Дорога бежала навстречу, словно цветной фильм. Окрестности и в самом деле были живописны, художники часто рисовали эти желтые поля на серо-голубом фоне гор. Они же в этот день лицезрели все это в четвертый раз. Лазинский занимался карамелью, у Шимчика на коленях лежала газета, взятая на столе у инженера: политика, спорт, из зала суда, церковь, дорожные происшествия… «Если не завтра, то на днях наверняка опубликуют заметку и о сегодняшней катастрофе, - думал он, - непременно подчеркнут, что причина - алкоголь. Непьющие будут торжествовать, врачи придадут разбитой голове погибшего более или менее приличный вид, уберут жуткую гримасу… Что видел он в последнюю секунду жизни? Черешню, ставшую вдруг гигантской? И все? Многие утверждают, что в эту секунду проходит целая жизнь, вспыхивает огнем из тысячи орудий, потом тупой удар - и конец». Шимчику показалось, что он шепнул: «Тьма», но, взглянув на водителя, успокоился: нет, не шепнул. В зеркале отражался Лазинский, их глаза встретились и равнодушно разошлись, ничто их не сближало, даже совместная работа.
«Победа» остановилась. Серый фасад, ворота и лестница у двери, и коридор, и снова двери, и кресла, и окно без шторы, черепаха и ковер, и портфель из пластика на письменном столе. Шимчик рассеянно взял портфель и принюхался: хлор уже улетучился. Рассматривая документы, он уже представлял себе не живого человека, а его останки. И тут у Шимчика пробежал мороз по коже: «Живой он мало интересовал меня, человеку нужно было погибнуть, чтобы войти в мой мир, в мою жизнь сквозь призму показаний врача с рекламными зубами, толковавшего об инфаркте. И о сигаретах: если б у дороги не было черешни, инженер Дезидер Голиан погубил бы свою жизнь никотином. Где-то далеко. Если бы доехал, куда собирался доехать. Переплыл через реку.
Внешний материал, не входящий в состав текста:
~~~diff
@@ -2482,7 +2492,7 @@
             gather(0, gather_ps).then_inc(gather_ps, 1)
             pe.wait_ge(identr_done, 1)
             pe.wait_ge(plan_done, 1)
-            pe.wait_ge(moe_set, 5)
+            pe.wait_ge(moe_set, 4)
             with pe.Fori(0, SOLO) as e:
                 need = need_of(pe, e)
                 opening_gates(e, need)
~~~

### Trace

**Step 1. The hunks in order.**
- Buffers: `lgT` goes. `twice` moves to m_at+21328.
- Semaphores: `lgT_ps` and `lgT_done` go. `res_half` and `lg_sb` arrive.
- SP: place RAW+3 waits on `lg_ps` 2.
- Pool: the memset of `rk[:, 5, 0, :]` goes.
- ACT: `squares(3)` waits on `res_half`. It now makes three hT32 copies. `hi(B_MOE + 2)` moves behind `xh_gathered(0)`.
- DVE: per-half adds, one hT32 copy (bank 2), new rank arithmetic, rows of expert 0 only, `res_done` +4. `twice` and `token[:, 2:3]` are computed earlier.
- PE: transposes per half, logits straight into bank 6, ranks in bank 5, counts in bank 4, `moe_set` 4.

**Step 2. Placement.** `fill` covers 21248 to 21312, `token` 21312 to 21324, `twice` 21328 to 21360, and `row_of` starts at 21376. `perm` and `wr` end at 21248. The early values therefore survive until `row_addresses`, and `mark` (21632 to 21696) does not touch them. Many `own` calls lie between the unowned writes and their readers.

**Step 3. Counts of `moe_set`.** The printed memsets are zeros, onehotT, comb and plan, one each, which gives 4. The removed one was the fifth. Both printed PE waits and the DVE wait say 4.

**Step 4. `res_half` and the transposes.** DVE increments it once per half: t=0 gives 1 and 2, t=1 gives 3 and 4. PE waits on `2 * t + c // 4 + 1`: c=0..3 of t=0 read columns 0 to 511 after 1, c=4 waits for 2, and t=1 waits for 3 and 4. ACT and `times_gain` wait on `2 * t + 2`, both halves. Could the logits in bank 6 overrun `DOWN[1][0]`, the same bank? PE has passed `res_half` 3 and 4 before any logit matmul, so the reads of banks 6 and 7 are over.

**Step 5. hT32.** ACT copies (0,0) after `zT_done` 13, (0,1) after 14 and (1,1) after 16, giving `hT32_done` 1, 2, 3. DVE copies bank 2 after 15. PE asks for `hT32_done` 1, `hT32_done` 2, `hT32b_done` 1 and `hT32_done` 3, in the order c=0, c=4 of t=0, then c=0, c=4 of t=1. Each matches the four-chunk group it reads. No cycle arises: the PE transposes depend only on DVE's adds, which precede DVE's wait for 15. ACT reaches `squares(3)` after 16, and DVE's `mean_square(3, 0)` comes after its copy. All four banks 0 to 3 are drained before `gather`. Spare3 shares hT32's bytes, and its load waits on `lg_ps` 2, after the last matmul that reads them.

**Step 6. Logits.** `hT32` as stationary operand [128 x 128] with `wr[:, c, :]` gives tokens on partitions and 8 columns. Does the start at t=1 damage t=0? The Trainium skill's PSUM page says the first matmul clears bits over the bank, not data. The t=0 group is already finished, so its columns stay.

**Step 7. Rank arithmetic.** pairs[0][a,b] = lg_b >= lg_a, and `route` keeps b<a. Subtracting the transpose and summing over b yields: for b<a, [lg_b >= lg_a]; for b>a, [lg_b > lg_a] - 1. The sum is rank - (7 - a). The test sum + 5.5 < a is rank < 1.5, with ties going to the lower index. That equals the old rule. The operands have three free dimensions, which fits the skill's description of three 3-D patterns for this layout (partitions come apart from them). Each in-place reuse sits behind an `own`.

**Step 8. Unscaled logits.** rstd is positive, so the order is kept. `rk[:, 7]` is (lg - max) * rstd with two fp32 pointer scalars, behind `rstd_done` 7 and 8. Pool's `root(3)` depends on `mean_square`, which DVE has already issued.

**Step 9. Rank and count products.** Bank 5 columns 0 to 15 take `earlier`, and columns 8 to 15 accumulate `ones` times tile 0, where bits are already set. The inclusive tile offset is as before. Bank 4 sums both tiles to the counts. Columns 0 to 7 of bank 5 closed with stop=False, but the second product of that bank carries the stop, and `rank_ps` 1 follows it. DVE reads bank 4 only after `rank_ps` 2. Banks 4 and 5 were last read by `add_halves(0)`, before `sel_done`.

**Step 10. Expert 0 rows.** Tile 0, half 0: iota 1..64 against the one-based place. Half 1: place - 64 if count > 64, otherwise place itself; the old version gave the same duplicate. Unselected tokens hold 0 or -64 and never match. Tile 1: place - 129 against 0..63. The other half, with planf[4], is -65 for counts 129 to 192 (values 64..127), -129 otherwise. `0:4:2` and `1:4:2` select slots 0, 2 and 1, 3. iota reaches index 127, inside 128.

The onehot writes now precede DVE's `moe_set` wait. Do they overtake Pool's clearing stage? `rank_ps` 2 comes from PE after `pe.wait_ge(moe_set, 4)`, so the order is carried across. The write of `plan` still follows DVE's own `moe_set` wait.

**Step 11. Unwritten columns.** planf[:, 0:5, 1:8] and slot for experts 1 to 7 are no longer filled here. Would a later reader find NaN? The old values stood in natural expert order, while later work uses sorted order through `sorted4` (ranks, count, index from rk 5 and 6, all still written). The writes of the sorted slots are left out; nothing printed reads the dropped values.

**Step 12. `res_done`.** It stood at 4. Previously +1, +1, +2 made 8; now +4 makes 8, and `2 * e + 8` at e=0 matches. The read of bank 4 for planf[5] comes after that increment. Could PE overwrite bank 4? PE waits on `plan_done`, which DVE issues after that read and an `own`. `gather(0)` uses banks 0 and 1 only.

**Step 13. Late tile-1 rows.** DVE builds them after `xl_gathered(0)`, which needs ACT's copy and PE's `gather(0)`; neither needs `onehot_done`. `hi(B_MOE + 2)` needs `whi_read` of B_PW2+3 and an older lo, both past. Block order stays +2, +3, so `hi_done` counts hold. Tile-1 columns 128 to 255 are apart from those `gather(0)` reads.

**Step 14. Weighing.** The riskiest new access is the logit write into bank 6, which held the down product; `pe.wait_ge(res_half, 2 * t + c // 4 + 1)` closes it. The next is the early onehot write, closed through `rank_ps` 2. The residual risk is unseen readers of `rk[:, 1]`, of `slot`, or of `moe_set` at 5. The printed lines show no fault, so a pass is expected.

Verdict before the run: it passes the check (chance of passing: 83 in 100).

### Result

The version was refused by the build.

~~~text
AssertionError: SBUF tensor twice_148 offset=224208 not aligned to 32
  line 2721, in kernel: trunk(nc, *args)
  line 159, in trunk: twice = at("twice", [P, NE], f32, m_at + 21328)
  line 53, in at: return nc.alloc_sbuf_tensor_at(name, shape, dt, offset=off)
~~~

Я смотрел на его сестру; у нее на глазах были слезы, когда она говорила о реке».
Лазинский наблюдал за ним - Шимчик не пригласил его войти, - он присутствовал здесь как нечто само собой разумеющееся, как воздух, а может быть, и совесть.
Лазинский опустился в кресло и спросил:
- Что вы имели в виду, говоря о Вондре?
- Я? - Шимчик встал, как будто вспоминая, хотя он все отлично помнил. - Когда это?
- Когда мы вышли от Бачовой.
- Да, да, было такое дело. Ничего особенного. Просто надо звонить в Прагу.
Лазинский кивнул, да, конечно, в Прагу надо звонить. Но чувство, что капитан чего-то не договаривает, не оставляло его.
- А я пока буду у начальства, - добавил Шимчик.
- Будет исполнено. Что сказать товарищу полковнику?
- Доложите, как обстоят дела. И скажите, что мы просим сообщить те, давнишние сведения Голиана. Обнаружен ли кто-нибудь из агентов, им указанных. А если нет… Хотя ладно, этого мне более чем достаточно.
- Почему эти старые сведения вас так интересуют?
- Хочу понять Голиана.
- Товарищ капитан, мы расследуем причины его гибели.
- Вероятно, тут есть что-то еще. Причины мне достаточно ясны.
- Убийство? Кто убийца?
Но Шимчик словно не слышал. Стоял, курил.
- Вы уже поверили в Шнирке?
- Да. Он, конечно, существует. Сидит себе дома и посмеивается, что здорово нас облапошил. Хотя весьма возможно, что его смех скоро оборвется…
- Где он? Где-нибудь в ФРГ?
- Это не столь важно. Смех его оборвется, как только он узнает, что инженер погиб. И - можете отнестись к этому скептически, дескать, фантазия старика! - как только узнает еще об одной смерти.
Лазинский застыл на месте.
- Где? Какая смерть?
- Где-то здесь. Не выпытывайте, я еще и сам не знаю.
- Ничего не понимаю. Умрет еще кто-нибудь?
- Уже умер, - тихо произнес Шимчик. - Я думаю, что Голиан тогда надул наших коллег из Праги. Хотя вопрос о господах из Мюнхена остается открытым: сделал ли он все то, что они требовали от него.